▶ TASK
Go through the entries below. Copy each line in which "store" appears.

▶ DATA SUPPLIED
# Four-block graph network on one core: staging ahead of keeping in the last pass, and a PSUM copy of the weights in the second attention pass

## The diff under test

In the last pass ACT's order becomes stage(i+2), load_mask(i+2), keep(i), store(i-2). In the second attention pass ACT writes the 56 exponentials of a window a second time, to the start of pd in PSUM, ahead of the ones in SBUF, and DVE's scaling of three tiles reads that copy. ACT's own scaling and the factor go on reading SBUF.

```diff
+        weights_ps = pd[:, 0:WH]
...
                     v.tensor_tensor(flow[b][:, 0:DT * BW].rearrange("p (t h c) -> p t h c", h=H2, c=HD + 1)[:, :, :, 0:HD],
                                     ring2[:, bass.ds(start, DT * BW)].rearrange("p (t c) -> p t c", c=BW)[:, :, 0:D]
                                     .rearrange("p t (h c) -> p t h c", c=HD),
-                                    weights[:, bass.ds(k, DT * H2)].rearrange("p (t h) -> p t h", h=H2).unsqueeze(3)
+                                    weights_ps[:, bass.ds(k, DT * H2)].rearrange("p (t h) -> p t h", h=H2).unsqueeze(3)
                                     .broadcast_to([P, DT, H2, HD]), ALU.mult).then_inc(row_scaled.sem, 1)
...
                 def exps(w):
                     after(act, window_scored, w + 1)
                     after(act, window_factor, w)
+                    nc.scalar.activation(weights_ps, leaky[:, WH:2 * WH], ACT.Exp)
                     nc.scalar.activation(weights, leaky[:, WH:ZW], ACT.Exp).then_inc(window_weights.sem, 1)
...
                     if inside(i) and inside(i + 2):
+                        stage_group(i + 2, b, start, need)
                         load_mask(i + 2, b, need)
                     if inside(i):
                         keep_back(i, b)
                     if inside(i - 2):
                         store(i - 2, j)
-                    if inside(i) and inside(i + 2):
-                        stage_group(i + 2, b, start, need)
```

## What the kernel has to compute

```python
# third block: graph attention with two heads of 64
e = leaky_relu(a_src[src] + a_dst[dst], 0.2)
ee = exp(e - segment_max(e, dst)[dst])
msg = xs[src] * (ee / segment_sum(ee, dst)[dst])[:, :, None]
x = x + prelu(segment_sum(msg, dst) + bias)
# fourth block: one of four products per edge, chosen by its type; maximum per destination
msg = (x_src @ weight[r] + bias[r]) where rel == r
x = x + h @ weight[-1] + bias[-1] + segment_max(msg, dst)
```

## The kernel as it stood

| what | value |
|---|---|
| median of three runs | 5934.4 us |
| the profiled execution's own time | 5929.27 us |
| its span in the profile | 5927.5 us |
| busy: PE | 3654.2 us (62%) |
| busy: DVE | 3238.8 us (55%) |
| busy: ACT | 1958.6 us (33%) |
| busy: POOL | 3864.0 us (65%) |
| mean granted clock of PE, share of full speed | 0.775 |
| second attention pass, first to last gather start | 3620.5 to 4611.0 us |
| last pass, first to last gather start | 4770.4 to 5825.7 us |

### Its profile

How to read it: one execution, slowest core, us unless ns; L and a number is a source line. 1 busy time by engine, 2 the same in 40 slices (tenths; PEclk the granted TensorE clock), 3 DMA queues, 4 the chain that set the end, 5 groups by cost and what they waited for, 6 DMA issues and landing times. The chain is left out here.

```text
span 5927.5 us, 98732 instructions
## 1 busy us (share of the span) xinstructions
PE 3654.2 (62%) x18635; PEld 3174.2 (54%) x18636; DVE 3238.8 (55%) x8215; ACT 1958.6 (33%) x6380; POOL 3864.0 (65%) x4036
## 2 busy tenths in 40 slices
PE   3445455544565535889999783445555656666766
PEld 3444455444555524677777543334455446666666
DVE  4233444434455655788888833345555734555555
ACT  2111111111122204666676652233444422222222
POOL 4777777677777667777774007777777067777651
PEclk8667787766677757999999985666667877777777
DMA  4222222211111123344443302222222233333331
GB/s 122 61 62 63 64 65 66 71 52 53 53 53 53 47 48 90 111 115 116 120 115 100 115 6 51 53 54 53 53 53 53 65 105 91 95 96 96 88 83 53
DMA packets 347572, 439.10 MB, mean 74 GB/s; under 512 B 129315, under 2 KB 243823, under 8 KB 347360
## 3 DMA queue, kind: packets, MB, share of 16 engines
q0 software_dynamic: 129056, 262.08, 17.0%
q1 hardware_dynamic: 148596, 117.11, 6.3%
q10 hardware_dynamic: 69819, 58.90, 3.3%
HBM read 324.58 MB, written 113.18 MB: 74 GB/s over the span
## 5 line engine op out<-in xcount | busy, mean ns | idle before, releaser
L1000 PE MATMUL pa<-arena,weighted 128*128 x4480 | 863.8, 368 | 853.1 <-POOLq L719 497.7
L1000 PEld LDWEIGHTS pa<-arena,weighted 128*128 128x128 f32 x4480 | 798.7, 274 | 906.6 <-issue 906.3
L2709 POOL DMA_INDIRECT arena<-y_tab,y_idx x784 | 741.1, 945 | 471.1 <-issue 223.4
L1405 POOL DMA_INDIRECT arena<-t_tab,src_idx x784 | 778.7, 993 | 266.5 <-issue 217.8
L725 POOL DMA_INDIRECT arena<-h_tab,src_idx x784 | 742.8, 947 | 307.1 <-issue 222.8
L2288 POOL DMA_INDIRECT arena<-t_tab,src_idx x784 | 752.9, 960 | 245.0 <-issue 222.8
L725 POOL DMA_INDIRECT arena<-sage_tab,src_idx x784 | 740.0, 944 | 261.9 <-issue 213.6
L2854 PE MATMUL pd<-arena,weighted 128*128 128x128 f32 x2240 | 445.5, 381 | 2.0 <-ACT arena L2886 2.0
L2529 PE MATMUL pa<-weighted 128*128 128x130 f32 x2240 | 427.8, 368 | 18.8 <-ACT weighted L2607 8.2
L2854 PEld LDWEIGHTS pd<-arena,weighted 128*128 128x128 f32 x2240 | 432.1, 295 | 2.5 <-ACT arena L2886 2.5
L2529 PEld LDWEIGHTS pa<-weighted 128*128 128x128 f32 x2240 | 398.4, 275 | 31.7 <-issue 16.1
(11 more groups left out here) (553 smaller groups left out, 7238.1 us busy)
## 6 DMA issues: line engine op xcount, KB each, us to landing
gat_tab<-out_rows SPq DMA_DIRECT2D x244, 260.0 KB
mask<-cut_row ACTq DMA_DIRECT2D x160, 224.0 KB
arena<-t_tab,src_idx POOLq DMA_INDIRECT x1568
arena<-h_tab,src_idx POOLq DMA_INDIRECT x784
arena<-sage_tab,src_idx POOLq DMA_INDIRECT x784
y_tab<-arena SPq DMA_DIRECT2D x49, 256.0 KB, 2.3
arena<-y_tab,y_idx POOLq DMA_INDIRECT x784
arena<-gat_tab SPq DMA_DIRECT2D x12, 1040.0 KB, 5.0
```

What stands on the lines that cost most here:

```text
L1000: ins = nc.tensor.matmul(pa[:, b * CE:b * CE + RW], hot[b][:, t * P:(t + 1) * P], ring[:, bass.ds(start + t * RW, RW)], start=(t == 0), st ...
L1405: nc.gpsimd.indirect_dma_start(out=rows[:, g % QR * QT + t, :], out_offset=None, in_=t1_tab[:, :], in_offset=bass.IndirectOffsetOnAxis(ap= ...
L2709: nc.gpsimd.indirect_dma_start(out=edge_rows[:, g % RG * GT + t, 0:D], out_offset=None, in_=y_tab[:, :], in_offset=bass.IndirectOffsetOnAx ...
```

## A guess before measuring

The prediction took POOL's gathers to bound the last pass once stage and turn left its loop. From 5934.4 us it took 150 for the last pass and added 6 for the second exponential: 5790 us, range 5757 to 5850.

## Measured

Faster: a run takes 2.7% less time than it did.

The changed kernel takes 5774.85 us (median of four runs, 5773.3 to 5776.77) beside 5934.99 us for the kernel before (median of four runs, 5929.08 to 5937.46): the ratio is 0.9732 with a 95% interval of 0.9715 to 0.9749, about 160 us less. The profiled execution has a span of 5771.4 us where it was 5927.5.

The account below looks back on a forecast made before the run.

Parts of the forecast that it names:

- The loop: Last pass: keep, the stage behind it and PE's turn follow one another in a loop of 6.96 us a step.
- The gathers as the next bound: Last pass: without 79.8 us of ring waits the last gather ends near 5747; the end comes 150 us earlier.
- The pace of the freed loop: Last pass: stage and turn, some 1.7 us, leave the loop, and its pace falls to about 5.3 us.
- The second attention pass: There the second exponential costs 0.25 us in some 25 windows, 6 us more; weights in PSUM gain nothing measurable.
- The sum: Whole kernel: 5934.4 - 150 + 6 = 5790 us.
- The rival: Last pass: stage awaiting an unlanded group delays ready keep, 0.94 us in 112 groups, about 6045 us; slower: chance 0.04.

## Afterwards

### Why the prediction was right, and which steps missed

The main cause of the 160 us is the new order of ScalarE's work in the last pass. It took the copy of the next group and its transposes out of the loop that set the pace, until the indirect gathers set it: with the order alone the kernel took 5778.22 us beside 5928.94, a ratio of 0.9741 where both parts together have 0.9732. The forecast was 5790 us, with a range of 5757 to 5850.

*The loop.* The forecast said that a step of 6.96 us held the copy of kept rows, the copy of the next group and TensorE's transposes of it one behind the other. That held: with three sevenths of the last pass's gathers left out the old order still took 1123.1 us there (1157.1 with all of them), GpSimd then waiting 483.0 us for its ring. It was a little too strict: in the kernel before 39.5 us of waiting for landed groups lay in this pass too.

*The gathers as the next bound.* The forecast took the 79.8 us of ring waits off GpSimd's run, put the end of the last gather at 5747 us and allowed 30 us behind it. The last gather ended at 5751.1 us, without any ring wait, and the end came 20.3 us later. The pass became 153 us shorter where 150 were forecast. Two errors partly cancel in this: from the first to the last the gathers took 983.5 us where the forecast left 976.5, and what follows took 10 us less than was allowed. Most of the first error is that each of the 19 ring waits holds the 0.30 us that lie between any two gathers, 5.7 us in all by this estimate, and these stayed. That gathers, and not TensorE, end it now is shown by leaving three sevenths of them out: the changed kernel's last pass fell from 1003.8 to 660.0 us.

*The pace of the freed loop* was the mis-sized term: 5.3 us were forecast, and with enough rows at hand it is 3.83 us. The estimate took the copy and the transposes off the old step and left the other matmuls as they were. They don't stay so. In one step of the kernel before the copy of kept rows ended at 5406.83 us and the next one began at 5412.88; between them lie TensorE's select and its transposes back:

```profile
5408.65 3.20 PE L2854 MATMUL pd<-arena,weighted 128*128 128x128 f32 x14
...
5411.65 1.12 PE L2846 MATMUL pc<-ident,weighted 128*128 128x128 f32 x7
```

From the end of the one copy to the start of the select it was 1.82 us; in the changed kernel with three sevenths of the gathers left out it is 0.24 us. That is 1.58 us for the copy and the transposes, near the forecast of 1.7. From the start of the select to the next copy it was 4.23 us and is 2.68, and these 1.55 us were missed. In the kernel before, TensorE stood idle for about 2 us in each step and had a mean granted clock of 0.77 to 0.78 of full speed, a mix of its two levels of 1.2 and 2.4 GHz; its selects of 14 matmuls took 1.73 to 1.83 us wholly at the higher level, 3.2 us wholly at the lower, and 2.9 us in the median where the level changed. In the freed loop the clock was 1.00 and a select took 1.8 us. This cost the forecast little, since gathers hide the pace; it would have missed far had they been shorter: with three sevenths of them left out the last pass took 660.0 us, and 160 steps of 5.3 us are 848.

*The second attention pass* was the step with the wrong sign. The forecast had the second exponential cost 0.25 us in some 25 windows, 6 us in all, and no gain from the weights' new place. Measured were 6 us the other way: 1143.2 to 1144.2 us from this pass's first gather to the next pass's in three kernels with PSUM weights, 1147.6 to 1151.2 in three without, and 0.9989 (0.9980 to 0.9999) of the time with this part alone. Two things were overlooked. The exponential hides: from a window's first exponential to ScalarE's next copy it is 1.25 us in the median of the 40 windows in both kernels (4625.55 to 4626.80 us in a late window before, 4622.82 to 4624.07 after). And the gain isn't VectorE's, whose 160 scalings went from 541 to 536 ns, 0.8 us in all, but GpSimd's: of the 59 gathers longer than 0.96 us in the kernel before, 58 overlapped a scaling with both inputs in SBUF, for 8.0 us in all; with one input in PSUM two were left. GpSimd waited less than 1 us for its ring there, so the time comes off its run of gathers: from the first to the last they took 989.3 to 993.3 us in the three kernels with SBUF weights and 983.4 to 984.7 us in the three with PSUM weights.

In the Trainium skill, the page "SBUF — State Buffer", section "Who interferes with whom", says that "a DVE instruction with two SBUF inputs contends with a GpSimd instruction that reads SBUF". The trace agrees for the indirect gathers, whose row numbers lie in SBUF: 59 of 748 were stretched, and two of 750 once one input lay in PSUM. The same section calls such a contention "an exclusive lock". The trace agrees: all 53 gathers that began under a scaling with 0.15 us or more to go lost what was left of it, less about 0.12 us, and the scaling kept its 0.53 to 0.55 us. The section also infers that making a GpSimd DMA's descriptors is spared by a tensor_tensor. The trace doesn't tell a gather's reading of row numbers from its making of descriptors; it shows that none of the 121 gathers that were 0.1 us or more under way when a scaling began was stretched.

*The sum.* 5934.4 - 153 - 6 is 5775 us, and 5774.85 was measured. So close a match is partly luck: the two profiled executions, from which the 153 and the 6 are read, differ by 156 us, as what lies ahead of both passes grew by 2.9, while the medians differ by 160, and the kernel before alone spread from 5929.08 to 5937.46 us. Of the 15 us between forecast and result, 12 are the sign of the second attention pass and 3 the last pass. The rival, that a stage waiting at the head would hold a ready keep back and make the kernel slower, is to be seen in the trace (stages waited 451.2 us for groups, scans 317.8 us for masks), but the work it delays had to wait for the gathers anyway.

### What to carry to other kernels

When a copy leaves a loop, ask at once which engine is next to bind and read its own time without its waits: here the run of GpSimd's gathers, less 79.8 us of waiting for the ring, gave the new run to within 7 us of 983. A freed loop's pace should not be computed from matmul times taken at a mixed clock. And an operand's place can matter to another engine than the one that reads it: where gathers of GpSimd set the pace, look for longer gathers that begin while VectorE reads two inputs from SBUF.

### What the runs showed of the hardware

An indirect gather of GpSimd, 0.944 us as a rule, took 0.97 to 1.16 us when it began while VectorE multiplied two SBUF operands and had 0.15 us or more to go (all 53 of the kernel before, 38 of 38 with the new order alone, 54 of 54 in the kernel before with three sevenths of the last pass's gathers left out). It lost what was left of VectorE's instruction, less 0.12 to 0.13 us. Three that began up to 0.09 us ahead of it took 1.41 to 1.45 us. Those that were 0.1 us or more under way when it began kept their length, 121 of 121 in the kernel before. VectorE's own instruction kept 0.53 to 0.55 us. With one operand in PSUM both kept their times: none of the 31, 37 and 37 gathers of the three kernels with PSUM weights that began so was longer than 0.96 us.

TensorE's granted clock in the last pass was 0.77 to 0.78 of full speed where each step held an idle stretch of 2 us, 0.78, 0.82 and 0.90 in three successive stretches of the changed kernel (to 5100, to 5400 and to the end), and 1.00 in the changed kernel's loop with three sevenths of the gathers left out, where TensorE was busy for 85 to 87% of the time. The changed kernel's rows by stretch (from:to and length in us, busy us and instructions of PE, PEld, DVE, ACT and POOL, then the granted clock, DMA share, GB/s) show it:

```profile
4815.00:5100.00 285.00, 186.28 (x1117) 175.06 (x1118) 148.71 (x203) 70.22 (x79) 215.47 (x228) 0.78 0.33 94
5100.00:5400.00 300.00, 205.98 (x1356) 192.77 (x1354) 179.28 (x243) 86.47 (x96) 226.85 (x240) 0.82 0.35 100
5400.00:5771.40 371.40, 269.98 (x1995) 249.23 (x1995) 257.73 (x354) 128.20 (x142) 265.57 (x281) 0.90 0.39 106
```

▶ ANSWER TO THIS EXERCISE
In the last pass ACT's order becomes stage(i+2), load_mask(i+2), keep(i), store(i-2). In the second attention pass ACT writes the 56 exponentials of a window a second time, to the start of pd in PSUM, ahead of the ones in SBUF, and DVE's scaling of three tiles reads that copy. ACT's own scaling and the factor go on reading SBUF.
                         store(i - 2, j)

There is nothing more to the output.